EXERCISE OBJECTIVE:
Every line in the data below from the one containing "3. PE plan." down to the one containing "4. ScalarE plan.", both included, must be retyped exactly; no other line is to appear.

INFORMATION GIVEN:
<<<<
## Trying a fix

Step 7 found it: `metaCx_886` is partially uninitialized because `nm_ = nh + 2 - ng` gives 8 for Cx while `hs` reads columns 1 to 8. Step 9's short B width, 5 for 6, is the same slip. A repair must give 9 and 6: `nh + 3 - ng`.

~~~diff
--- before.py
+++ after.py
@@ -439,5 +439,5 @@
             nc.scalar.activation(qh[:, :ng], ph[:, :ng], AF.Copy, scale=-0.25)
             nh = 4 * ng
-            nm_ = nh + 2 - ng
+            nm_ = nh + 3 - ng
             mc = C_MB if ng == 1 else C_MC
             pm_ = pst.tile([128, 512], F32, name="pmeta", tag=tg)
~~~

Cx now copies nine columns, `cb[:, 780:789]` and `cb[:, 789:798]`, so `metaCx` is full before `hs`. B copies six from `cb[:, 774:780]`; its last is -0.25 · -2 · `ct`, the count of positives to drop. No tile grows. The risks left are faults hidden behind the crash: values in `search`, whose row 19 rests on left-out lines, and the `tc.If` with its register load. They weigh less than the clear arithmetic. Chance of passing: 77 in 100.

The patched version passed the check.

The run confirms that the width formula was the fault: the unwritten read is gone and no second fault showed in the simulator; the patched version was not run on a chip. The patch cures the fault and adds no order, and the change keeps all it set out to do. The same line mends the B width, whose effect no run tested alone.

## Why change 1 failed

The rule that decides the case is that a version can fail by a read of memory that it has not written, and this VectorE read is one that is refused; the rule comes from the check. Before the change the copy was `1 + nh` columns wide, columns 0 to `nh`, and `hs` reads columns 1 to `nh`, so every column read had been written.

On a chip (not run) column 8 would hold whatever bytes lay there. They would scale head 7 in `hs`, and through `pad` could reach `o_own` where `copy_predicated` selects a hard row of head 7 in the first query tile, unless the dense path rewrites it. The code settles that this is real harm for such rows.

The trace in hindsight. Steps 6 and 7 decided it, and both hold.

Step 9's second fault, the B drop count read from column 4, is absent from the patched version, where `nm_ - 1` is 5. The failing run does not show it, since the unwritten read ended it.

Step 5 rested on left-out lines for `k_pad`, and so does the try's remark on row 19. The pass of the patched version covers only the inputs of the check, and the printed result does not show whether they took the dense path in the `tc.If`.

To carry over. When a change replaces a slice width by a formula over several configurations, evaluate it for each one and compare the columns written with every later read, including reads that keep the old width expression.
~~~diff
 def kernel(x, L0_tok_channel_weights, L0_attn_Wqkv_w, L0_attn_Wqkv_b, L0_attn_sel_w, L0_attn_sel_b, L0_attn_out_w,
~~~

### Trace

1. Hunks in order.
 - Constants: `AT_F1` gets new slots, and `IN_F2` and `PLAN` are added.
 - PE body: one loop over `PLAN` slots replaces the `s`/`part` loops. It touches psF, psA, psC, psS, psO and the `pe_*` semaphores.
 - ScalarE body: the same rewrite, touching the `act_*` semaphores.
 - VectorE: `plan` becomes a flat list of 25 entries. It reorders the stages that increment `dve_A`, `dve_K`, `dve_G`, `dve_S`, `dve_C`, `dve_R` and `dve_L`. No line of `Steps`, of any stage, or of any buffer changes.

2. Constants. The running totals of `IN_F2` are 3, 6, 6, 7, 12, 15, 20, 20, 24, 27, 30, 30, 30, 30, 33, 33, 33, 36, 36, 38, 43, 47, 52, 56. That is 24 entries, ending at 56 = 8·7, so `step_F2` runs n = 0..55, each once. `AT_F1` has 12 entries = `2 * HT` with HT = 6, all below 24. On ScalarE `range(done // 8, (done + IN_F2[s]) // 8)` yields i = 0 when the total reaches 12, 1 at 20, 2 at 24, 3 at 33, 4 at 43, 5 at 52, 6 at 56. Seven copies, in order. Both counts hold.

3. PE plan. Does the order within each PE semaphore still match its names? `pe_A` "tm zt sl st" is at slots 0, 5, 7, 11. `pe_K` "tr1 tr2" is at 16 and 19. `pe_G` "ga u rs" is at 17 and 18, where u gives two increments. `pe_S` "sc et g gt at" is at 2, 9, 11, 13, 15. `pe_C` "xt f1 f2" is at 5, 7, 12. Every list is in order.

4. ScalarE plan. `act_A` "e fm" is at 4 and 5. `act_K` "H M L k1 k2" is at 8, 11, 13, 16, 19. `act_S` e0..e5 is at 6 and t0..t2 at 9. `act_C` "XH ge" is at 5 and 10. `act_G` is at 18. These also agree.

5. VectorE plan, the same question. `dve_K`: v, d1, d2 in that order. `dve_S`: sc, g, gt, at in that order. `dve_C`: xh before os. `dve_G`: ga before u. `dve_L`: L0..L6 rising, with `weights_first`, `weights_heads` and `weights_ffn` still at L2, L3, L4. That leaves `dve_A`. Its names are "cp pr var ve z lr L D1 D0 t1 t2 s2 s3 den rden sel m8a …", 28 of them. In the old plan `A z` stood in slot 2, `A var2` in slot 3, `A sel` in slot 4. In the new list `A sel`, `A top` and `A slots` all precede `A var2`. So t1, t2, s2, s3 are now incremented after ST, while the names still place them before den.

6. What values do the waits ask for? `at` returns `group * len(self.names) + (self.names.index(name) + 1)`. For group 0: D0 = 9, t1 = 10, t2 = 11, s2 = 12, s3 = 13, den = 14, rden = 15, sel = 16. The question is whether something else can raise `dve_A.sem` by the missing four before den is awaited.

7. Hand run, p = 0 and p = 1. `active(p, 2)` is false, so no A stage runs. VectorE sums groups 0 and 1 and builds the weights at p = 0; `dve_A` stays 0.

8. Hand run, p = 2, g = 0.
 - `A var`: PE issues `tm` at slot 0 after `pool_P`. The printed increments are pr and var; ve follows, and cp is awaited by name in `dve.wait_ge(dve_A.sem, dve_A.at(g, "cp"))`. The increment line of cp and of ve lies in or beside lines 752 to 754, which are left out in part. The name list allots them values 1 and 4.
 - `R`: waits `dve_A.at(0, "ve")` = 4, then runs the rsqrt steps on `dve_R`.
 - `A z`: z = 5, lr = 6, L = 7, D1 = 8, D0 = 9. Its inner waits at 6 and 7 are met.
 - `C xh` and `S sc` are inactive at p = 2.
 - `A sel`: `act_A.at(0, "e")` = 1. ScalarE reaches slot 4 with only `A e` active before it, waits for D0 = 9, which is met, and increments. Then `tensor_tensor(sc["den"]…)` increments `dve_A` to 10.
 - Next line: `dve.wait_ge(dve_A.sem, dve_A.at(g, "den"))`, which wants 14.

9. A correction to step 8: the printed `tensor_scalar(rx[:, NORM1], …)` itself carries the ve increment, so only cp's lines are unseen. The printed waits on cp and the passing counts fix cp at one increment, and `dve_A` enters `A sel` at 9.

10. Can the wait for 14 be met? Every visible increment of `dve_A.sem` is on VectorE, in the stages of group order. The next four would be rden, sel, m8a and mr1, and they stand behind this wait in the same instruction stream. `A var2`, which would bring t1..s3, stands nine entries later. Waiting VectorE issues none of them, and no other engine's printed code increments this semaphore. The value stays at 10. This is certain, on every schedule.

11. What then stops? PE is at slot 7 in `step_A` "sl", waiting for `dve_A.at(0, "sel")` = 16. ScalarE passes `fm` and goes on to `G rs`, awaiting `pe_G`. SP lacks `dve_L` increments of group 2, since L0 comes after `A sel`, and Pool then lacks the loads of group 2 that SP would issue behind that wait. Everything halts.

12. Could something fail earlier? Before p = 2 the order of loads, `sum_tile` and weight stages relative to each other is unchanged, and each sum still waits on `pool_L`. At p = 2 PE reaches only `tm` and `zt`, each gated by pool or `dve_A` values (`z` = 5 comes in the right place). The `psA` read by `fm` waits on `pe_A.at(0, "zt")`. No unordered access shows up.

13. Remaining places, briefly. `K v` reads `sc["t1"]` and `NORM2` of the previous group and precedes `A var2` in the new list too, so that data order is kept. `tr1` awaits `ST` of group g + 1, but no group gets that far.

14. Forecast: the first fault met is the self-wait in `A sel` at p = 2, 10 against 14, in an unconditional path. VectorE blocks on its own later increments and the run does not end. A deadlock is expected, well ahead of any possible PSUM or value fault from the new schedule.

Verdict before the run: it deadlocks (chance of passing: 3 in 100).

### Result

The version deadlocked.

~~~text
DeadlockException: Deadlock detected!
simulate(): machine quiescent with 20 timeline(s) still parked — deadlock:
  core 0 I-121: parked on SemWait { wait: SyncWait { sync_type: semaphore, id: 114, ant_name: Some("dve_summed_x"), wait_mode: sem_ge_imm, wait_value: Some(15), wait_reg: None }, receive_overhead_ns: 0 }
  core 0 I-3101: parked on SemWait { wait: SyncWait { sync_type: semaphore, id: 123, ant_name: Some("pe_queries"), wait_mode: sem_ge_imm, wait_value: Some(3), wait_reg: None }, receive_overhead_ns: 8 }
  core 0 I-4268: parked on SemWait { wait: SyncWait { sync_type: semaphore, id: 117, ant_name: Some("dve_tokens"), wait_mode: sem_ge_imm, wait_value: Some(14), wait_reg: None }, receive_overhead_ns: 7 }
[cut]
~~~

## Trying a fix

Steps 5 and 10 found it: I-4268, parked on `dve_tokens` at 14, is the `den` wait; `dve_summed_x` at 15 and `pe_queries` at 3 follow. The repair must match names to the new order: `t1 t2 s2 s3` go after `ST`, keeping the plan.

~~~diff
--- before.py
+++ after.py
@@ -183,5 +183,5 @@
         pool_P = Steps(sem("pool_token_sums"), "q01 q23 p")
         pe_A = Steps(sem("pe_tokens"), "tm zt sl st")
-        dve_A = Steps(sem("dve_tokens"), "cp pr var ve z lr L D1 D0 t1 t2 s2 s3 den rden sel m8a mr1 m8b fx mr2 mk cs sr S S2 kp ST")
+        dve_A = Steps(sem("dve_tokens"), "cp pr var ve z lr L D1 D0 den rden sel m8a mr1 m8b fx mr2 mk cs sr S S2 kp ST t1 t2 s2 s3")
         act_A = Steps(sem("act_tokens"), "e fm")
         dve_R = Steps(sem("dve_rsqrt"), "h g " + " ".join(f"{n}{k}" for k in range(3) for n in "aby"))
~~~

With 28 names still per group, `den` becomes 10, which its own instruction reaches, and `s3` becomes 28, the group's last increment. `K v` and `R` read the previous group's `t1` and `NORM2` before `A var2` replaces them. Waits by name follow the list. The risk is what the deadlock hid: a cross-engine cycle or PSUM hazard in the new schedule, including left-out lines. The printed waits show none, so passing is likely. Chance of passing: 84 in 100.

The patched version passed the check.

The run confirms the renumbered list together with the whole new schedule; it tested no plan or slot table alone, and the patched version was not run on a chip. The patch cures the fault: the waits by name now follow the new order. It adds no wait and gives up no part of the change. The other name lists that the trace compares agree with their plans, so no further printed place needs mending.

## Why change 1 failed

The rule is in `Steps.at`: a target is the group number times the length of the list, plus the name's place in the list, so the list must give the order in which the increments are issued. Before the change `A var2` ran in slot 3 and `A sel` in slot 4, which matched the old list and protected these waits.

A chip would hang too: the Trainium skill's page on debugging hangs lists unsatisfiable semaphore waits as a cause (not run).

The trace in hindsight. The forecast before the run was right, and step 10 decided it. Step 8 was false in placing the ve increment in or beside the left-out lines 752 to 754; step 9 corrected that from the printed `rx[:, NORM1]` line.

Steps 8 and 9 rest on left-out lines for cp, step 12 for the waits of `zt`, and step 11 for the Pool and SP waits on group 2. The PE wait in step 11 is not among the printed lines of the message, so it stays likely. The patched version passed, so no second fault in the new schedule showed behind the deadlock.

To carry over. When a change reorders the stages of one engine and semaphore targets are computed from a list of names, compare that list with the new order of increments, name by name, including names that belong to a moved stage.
>>>>
SOLVED PROBLEM:
3. PE plan. Does the order within each PE semaphore still match its names? `pe_A` "tm zt sl st" is at slots 0, 5, 7, 11. `pe_K` "tr1 tr2" is at 16 and 19. `pe_G` "ga u rs" is at 17 and 18, where u gives two increments. `pe_S` "sc et g gt at" is at 2, 9, 11, 13, 15. `pe_C` "xt f1 f2" is at 5, 7, 12. Every list is in order.

4. ScalarE plan. `act_A` "e fm" is at 4 and 5. `act_K` "H M L k1 k2" is at 8, 11, 13, 16, 19. `act_S` e0..e5 is at 6 and t0..t2 at 9. `act_C` "XH ge" is at 5 and 10. `act_G` is at 18. These also agree.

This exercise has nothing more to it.